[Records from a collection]
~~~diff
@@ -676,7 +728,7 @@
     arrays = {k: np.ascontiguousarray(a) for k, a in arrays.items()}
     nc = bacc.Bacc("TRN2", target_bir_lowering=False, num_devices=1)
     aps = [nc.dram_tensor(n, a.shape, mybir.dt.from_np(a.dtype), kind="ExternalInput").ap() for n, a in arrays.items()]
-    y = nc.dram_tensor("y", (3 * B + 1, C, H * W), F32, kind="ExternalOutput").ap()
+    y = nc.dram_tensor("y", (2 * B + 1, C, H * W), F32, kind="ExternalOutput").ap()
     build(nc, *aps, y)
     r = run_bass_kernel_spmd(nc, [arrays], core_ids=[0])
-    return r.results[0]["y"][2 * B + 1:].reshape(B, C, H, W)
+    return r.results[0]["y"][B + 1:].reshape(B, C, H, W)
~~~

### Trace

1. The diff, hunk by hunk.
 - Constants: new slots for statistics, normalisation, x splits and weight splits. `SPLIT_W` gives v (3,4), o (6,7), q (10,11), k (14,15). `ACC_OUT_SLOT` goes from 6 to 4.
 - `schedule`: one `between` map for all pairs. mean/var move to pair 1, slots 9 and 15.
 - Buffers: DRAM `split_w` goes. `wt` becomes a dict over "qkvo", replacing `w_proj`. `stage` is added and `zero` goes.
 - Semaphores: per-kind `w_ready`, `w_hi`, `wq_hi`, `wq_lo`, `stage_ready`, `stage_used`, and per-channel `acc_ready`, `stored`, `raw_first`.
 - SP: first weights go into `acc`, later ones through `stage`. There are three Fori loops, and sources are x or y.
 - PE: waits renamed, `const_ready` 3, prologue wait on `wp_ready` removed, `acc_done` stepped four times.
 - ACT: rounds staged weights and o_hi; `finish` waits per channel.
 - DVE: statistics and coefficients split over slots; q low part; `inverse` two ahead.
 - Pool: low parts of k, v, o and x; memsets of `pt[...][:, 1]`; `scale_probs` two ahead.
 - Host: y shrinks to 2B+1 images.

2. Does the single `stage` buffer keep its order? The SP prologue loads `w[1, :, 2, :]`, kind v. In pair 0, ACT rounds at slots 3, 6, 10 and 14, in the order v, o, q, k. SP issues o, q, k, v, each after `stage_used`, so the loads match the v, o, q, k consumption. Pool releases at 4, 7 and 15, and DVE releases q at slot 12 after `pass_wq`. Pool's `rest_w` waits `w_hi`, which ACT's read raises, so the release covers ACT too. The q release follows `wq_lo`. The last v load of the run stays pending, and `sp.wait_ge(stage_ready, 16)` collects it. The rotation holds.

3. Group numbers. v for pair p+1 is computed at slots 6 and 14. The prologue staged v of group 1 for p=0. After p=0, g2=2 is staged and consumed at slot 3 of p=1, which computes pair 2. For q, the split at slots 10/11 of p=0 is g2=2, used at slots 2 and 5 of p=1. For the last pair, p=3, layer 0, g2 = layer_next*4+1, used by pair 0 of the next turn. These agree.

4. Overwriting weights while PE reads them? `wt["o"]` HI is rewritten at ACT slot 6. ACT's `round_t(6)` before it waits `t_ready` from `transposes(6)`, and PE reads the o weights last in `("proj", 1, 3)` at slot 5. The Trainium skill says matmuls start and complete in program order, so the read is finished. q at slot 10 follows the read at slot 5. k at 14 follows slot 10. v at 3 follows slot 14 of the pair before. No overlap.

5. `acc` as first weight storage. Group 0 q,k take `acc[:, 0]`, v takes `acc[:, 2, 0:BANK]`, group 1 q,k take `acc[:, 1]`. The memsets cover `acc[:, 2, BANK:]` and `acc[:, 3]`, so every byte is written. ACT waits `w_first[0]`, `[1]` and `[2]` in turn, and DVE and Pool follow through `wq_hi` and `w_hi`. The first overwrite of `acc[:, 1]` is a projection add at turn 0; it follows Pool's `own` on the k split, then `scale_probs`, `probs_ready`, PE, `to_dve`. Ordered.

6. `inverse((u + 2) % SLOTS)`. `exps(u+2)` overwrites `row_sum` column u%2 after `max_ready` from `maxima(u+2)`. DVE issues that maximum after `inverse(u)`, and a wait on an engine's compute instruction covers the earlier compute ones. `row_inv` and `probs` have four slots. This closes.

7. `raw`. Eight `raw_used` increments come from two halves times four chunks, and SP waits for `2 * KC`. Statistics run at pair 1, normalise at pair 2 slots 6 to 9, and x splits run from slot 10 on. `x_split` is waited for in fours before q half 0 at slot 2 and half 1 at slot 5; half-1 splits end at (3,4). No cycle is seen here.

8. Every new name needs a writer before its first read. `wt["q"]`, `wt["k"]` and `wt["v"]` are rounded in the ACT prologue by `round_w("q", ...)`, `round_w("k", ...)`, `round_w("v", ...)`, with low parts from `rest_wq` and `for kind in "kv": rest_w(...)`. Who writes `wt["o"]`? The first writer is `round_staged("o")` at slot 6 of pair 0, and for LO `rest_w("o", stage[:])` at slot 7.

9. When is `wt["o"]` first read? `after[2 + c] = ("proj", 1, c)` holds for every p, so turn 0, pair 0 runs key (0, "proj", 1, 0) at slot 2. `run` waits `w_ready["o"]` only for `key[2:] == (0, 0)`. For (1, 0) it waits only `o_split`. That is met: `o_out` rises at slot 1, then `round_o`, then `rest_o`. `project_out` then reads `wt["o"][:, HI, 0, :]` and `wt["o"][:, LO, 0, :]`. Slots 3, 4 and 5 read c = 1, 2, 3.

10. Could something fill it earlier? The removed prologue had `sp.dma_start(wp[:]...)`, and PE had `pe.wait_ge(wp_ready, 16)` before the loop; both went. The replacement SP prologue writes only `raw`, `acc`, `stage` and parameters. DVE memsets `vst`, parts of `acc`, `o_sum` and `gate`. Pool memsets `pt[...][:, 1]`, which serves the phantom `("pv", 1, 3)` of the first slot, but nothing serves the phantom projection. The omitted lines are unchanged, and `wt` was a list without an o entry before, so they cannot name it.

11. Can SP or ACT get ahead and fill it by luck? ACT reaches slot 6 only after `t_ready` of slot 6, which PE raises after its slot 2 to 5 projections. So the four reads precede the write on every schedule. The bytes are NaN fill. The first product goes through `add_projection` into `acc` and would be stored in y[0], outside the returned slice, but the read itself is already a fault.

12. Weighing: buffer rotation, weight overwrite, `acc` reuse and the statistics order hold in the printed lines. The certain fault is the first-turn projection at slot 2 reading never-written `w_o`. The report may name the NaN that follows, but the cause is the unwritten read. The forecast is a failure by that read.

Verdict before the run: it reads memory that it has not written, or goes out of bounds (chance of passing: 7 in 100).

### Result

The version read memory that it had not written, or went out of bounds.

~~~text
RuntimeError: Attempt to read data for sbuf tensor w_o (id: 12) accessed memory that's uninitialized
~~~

What needs to be done —
All lines above between those holding "- Constants: new" and "2. Does the", inclusive, must be set down unchanged, and no other line may be included.

Response below —
 - Constants: new slots for statistics, normalisation, x splits and weight splits. `SPLIT_W` gives v (3,4), o (6,7), q (10,11), k (14,15). `ACC_OUT_SLOT` goes from 6 to 4.
 - `schedule`: one `between` map for all pairs. mean/var move to pair 1, slots 9 and 15.
 - Buffers: DRAM `split_w` goes. `wt` becomes a dict over "qkvo", replacing `w_proj`. `stage` is added and `zero` goes.
 - Semaphores: per-kind `w_ready`, `w_hi`, `wq_hi`, `wq_lo`, `stage_ready`, `stage_used`, and per-channel `acc_ready`, `stored`, `raw_first`.
 - SP: first weights go into `acc`, later ones through `stage`. There are three Fori loops, and sources are x or y.
 - PE: waits renamed, `const_ready` 3, prologue wait on `wp_ready` removed, `acc_done` stepped four times.
 - ACT: rounds staged weights and o_hi; `finish` waits per channel.
 - DVE: statistics and coefficients split over slots; q low part; `inverse` two ahead.
 - Pool: low parts of k, v, o and x; memsets of `pt[...][:, 1]`; `scale_probs` two ahead.
 - Host: y shrinks to 2B+1 images.

2. Does the single `stage` buffer keep its order? The SP prologue loads `w[1, :, 2, :]`, kind v. In pair 0, ACT rounds at slots 3, 6, 10 and 14, in the order v, o, q, k. SP issues o, q, k, v, each after `stage_used`, so the loads match the v, o, q, k consumption. Pool releases at 4, 7 and 15, and DVE releases q at slot 12 after `pass_wq`. Pool's `rest_w` waits `w_hi`, which ACT's read raises, so the release covers ACT too. The q release follows `wq_lo`. The last v load of the run stays pending, and `sp.wait_ge(stage_ready, 16)` collects it. The rotation holds.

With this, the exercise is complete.